Abstract:
An overload safety device for a hydraulic press of the type in which a parallel linkage is mounted on the moveable beam to ensure normal accurate alignment if constituted by an operating rod mounted preferably on the transverse connecting rod of the parallel linkage in order to operate limit switches in accordance with longitudinal dimension changes due to compressive or tensile forces in this connecting rod arising from asymmetrical load. The operating rod can be arcuate and mounted at each end on the connecting rod or can be straight and mounted at one end only. Flexing of the arcuate rod or relative movement of the free end of the straight rod can be magnified by a mechanical linkage with an arm operating the limit switches.

Description:
BRIEF SUMMARY OF THE INVENTION 
     The invention relates to an overload safety device on hydraulic forming presses, in particular sheet metal form drawing presses, for tool and machine protection wherein the press frame consists of (a) a table beam with a press table attached thereto, an opposing beam spaced therefrom, and end supports spacing said beams each provided with tension members and (b) a travelling beam guided at said opposing beam provided with at least one pressure cylinder to exert at said table a pressing force opposed by said tension members. Such a press is guided by means of a parallel linkage consisting of interconnected angle levers and rods, as described in more detail below. 

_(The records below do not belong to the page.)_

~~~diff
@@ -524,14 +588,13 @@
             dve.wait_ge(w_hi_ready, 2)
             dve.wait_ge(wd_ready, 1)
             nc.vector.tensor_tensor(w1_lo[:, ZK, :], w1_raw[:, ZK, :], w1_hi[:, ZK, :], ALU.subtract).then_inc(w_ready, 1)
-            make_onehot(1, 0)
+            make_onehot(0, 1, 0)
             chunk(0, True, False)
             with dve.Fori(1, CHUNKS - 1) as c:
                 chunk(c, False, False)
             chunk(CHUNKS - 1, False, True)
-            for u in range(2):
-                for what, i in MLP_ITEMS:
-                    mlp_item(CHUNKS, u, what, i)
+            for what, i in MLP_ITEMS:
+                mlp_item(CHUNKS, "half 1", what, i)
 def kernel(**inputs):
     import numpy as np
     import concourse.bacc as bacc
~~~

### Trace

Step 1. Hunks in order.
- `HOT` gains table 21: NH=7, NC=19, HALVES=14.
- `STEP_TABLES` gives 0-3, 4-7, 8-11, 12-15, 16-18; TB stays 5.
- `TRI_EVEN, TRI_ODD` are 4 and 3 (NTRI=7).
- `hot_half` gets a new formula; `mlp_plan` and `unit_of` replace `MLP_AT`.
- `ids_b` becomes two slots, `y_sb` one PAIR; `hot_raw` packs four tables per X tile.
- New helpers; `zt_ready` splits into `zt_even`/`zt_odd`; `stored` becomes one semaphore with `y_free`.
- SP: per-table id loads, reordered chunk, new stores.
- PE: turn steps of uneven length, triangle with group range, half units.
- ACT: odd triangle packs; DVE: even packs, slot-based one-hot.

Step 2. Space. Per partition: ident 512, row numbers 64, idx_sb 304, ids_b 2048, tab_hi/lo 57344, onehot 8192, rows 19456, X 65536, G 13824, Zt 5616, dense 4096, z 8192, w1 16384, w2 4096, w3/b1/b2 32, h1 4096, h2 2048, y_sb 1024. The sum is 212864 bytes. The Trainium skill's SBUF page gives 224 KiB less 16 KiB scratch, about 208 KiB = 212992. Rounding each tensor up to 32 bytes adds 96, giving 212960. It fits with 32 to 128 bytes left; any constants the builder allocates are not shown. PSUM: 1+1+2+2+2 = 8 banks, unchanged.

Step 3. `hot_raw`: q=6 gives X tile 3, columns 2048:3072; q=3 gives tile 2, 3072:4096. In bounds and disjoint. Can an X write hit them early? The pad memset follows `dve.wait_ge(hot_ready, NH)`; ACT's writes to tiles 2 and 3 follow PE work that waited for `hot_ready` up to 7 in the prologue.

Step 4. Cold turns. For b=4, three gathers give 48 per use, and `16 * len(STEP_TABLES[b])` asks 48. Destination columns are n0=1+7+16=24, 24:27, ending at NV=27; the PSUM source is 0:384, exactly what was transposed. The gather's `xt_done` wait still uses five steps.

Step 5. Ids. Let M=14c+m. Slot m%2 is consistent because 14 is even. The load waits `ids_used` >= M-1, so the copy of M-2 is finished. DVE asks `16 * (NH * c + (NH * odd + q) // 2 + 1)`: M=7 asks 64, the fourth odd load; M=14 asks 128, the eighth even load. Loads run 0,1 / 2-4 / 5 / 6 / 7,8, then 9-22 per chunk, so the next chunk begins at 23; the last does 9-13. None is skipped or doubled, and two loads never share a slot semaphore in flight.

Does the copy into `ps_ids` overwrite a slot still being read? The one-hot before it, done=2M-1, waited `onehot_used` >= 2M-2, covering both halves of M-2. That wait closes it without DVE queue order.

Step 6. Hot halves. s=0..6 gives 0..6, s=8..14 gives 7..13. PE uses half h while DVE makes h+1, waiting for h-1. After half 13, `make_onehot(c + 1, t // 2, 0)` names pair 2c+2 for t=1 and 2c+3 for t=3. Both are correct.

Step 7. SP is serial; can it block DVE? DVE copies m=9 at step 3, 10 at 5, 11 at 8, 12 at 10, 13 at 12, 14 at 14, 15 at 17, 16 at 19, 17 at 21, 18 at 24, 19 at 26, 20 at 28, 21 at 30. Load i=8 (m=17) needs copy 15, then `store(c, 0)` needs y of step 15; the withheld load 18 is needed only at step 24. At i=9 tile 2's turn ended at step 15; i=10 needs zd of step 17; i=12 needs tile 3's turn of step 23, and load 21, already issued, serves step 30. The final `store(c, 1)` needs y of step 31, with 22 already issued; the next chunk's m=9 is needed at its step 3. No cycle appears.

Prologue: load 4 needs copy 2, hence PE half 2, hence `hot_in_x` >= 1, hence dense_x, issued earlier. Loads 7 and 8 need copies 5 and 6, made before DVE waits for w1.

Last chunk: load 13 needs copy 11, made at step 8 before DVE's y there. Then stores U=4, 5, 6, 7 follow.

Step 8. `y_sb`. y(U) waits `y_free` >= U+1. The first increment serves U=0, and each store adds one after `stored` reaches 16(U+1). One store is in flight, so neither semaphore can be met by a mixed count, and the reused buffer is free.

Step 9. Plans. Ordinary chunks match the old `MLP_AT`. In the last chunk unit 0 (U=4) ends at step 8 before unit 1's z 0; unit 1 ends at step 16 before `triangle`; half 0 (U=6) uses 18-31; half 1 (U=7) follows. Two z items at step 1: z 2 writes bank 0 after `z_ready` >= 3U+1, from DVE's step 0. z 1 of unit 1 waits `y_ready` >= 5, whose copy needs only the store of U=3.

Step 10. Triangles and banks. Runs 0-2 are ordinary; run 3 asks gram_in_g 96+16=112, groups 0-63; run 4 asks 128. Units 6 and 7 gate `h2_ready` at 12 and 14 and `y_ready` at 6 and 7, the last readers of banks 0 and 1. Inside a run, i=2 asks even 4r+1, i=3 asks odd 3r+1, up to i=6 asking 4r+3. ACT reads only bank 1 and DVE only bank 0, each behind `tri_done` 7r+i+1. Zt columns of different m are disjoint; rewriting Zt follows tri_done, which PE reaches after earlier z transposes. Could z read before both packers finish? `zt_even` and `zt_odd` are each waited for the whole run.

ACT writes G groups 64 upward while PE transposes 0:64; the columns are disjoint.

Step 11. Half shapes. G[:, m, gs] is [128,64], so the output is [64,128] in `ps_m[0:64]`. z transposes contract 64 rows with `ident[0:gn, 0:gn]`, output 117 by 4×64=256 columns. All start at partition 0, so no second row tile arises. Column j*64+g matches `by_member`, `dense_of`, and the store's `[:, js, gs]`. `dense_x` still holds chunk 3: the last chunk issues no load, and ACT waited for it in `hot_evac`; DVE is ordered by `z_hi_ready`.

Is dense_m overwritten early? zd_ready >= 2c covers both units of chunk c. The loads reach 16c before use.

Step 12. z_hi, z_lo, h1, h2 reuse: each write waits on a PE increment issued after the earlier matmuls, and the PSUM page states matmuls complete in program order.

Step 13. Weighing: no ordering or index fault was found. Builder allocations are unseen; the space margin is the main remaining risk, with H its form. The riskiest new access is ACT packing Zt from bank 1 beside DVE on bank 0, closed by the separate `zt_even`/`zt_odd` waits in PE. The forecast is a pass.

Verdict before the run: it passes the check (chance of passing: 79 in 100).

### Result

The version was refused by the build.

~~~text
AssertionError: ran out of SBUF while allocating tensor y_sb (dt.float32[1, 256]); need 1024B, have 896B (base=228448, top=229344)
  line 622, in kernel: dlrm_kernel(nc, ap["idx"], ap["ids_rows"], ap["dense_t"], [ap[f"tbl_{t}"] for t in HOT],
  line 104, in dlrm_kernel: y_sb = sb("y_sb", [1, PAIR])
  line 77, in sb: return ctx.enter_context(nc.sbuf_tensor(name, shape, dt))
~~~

     A parallel linkage of this type for the accurate guidance of the travelling beam or ram on a hydraulic drawing press is known, for example, from the book &#34;Hydraulische Pressen und Druckflussigkeitsanlagen&#34; by Ernst Muller, Volume 2, Springer-Verlag, Berlin/Gottingen/Heidelberg, 1955, on page 158, FIG. 133. 
     As the work pieces to be formed are not generally produced symmetrically, a sheet metal form drawing press, for example, becomes loaded eccentrically during the forming process. These requirements are generally taken into consideration in the design of the press itself, since the ram guide is suitably stable in design. However, very strong eccentric loads may still arise, which, under some circumstances, can destroy the machine and tool during the forming process. For this reason, these types of presses require overload safety devices which protect and switch off the machine before excessive eccentric loading occurs. 
     The object of the present invention is to provide an overload safety device of this type on hydraulic forming presses which is simple in design and in outlay, reliable in operation and requires little maintenance and which also gives information about the position of the eccentric force. 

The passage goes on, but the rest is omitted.